Exception in thread "main" com.amazonaws.services.s3.model.AmazonS3Exception: Forbidden (Service: Amazon S3; Status Code: 403; Error Code: 403 Forbidden; Request ID: 366CFE11F21144F3; S3 Extended Request ID: eW4C6PQZ4uSJOPmYKoZ8qCwmK4PwL6eFPwef9e1KLA3kL2LsiCMctZ+ZLYVplZh927iNiSro7ko=), S3 Extended Request ID: eW4C6PQZ4uSJOPmYKoZ8qCwmK4PwL6eFPwef9e1KLA3kL2LsiCMctZ+ZLYVplZh927iNiSro7ko= at com.amazonaws.http.AmazonHttpClient$RequestExecutor.handleErrorResponse(AmazonHttpClient.java:1632) at com.amazonaws.http.AmazonHttpClient$RequestExecutor.executeOneRequest(AmazonHttpClient.java:1304) at com.amazonaws.http.AmazonHttpClient$RequestExecutor.executeHelper(AmazonHttpClient.java:1058) at com.amazonaws.http.AmazonHttpClient$RequestExecutor.doExecute(AmazonHttpClient.java:743) at com.amazonaws.http.AmazonHttpClient$RequestExecutor.executeWithTimer(AmazonHttpClient.java:717) at com.amazonaws.http.AmazonHttpClient$RequestExecutor.execute(AmazonHttpClient.java:699) at com.amazonaws.http.AmazonHttpClient$RequestExecutor.access$500(AmazonHttpClient.java:667) at com.amazonaws.http.AmazonHttpClient$RequestExecutionBuilderImpl.execute(AmazonHttpClient.java:649) at com.amazonaws.http.AmazonHttpClient.execute(AmazonHttpClient.java:513) at com.amazonaws.services.s3.AmazonS3Client.invoke(AmazonS3Client.java:4330) at com.amazonaws.services.s3.AmazonS3Client.invoke(AmazonS3Client.java:4277) at com.amazonaws.services.s3.AmazonS3Client.getObjectMetadata(AmazonS3Client.java:1265)

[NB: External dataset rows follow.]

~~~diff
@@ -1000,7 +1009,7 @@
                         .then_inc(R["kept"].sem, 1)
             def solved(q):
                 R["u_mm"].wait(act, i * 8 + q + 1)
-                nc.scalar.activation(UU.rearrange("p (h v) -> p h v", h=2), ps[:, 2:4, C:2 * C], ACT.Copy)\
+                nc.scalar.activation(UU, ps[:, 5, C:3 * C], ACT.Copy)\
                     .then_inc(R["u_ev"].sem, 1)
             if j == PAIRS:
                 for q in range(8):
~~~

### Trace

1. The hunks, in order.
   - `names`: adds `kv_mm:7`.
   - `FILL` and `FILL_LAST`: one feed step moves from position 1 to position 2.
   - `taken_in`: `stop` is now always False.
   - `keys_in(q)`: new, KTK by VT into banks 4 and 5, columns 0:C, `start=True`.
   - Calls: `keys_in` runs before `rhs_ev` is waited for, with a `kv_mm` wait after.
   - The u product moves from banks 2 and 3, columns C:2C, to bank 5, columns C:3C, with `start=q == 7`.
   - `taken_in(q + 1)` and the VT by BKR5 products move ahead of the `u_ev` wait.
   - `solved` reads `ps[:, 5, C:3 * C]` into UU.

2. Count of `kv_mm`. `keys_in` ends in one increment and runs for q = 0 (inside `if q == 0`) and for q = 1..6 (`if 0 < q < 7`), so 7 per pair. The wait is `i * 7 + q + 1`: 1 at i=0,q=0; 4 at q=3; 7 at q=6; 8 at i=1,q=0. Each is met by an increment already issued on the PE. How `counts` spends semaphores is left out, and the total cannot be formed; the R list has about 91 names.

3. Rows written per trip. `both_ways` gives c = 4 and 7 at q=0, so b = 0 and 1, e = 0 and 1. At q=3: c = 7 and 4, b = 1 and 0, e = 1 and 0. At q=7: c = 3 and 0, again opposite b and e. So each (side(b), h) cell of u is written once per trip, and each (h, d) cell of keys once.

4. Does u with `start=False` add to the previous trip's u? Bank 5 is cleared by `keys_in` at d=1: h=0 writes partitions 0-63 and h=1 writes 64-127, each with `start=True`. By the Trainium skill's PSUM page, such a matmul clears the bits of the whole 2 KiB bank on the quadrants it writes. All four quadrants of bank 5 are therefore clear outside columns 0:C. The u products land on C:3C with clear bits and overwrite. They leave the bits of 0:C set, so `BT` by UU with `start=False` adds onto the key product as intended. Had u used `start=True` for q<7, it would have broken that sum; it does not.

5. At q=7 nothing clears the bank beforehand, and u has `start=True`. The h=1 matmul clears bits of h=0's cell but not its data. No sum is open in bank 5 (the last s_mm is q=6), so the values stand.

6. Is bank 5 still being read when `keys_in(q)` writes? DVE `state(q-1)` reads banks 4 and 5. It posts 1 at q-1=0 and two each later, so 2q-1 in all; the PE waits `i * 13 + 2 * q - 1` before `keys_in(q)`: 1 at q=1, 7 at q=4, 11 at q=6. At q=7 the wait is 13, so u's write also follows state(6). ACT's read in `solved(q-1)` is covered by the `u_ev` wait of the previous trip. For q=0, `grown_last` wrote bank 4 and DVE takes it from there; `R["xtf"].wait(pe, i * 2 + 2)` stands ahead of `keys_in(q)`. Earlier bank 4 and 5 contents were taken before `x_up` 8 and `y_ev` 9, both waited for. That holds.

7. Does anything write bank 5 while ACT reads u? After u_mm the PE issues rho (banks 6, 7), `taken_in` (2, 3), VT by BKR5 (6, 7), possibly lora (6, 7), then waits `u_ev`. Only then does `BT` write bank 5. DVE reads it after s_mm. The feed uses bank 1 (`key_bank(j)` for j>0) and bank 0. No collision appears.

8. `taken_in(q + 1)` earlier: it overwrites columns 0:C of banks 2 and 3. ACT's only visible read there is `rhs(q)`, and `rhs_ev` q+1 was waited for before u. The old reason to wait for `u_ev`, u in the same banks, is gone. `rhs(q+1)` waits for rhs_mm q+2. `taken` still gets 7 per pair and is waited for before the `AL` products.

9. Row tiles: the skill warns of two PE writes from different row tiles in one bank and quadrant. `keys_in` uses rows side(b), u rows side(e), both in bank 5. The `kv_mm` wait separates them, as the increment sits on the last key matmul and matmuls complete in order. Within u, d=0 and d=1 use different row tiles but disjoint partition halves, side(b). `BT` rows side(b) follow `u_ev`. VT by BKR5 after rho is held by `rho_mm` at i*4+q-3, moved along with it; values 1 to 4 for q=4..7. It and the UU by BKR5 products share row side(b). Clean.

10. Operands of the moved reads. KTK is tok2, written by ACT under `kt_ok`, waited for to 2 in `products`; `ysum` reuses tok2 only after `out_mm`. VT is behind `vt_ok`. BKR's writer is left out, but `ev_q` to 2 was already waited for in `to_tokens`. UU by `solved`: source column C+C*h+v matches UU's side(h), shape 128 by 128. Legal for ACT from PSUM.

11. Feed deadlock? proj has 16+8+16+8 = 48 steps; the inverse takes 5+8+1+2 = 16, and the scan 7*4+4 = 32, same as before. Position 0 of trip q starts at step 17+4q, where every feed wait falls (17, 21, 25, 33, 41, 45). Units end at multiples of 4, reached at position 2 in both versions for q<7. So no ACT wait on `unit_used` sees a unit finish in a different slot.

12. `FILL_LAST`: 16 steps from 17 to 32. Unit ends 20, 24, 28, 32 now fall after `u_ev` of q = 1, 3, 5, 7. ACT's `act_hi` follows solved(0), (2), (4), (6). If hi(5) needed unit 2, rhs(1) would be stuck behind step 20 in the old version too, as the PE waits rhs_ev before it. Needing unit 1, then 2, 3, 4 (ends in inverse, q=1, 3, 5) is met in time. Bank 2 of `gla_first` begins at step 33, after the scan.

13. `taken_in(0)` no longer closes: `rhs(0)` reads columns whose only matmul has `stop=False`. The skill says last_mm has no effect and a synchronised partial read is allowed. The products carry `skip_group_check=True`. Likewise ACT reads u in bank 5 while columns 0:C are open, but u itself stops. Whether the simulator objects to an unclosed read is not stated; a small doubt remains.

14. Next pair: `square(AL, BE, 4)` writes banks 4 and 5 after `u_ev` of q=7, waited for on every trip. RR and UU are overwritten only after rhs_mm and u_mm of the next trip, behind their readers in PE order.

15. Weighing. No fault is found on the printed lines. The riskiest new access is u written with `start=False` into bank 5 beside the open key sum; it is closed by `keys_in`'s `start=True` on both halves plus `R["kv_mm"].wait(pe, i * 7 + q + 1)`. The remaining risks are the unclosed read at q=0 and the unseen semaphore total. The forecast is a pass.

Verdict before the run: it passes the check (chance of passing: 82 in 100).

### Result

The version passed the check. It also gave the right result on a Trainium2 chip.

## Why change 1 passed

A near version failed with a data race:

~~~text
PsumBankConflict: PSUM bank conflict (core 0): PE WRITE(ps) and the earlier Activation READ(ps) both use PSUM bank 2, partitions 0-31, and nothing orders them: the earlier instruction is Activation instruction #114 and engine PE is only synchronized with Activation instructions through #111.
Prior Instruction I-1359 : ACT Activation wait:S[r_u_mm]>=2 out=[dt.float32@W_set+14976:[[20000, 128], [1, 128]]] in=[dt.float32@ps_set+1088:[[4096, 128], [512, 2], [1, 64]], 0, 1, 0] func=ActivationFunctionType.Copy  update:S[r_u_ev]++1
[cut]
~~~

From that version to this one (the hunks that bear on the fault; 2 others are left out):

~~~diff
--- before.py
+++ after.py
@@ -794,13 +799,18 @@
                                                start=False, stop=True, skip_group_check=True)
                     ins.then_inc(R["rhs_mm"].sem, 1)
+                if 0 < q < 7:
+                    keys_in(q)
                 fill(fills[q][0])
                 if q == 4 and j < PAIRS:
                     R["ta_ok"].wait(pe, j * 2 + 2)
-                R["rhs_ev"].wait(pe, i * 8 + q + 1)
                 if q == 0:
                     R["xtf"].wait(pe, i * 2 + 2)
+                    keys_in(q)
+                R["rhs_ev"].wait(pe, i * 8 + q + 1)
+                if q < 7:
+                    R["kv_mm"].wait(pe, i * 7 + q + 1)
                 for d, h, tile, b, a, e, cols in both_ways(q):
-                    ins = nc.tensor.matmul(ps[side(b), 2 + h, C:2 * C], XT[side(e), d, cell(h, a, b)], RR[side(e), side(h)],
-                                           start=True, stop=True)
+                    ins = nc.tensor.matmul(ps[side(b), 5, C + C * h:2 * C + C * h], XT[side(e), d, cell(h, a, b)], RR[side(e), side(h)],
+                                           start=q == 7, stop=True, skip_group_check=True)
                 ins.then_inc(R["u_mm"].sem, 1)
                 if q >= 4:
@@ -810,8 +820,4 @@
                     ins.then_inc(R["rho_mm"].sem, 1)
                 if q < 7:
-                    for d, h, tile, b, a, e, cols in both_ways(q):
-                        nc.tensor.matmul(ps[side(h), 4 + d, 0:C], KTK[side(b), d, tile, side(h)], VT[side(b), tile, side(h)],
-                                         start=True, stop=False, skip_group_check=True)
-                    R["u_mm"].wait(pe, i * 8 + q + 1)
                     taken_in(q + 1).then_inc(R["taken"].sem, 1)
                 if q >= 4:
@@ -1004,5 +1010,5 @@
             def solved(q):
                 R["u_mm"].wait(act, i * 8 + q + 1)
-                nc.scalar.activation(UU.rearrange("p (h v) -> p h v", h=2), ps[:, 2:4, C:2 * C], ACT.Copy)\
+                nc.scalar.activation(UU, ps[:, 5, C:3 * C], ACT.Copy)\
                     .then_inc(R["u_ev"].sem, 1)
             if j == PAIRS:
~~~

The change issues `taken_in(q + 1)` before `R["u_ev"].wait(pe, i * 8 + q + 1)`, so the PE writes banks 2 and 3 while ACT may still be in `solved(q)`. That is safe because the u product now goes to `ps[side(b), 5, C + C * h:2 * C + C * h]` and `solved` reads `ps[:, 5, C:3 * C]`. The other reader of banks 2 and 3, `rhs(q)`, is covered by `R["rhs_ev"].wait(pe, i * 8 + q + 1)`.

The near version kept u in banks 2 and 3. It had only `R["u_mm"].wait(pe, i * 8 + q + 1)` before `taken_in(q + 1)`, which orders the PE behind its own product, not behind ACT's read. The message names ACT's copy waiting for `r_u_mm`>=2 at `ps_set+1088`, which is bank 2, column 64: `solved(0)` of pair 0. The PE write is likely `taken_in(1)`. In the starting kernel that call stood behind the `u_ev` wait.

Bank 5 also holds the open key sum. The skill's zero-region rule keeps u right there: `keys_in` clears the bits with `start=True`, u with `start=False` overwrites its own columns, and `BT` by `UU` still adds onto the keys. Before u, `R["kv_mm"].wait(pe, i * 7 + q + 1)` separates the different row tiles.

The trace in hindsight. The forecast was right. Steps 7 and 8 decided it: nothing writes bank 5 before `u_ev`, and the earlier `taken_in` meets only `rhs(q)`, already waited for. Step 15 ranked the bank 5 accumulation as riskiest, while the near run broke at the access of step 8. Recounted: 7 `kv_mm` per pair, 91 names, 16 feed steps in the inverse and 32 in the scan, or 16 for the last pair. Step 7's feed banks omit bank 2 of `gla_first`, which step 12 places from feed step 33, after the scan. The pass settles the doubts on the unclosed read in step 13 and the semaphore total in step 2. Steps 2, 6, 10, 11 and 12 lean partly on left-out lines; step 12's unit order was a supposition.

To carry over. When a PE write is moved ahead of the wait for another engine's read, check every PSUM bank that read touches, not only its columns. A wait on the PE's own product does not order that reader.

Everything I've read suggests the credentials I need are the ones I'm providing. I've checked the key , secret , and s3Token values, and they look correct, as I use those credentials in another project that uses the normal AWS SDK with no problem.

Any idea on what the issue is?

1

1 Answers

1
votes

Debugging AWS Auth failures is hard as neither AWS nor anyone implementing clients want to log secrets to the console. "403" is generally as useless as "400" for debugging

  1. Have a look at Troubleshooting S3A
  2. As well as direct auth problems, you get an auth failure if a file is SSE-KMS encrypted with an AWS KMS key do which your account doesn't have access. the error message doesn't call this out specifically.
  3. Try the AWS cli with the same creds to see they work. If they let you see the data then it's inevitably some spark/s3a config issue.
  4. Download a recent version of Hadoop (ideally 3.2), install it and configure it's core-site.xml with the options. Then use Cloudstore storediag to let it do a structured debug of the logon process. If that doesn't work, spark isn't going to either.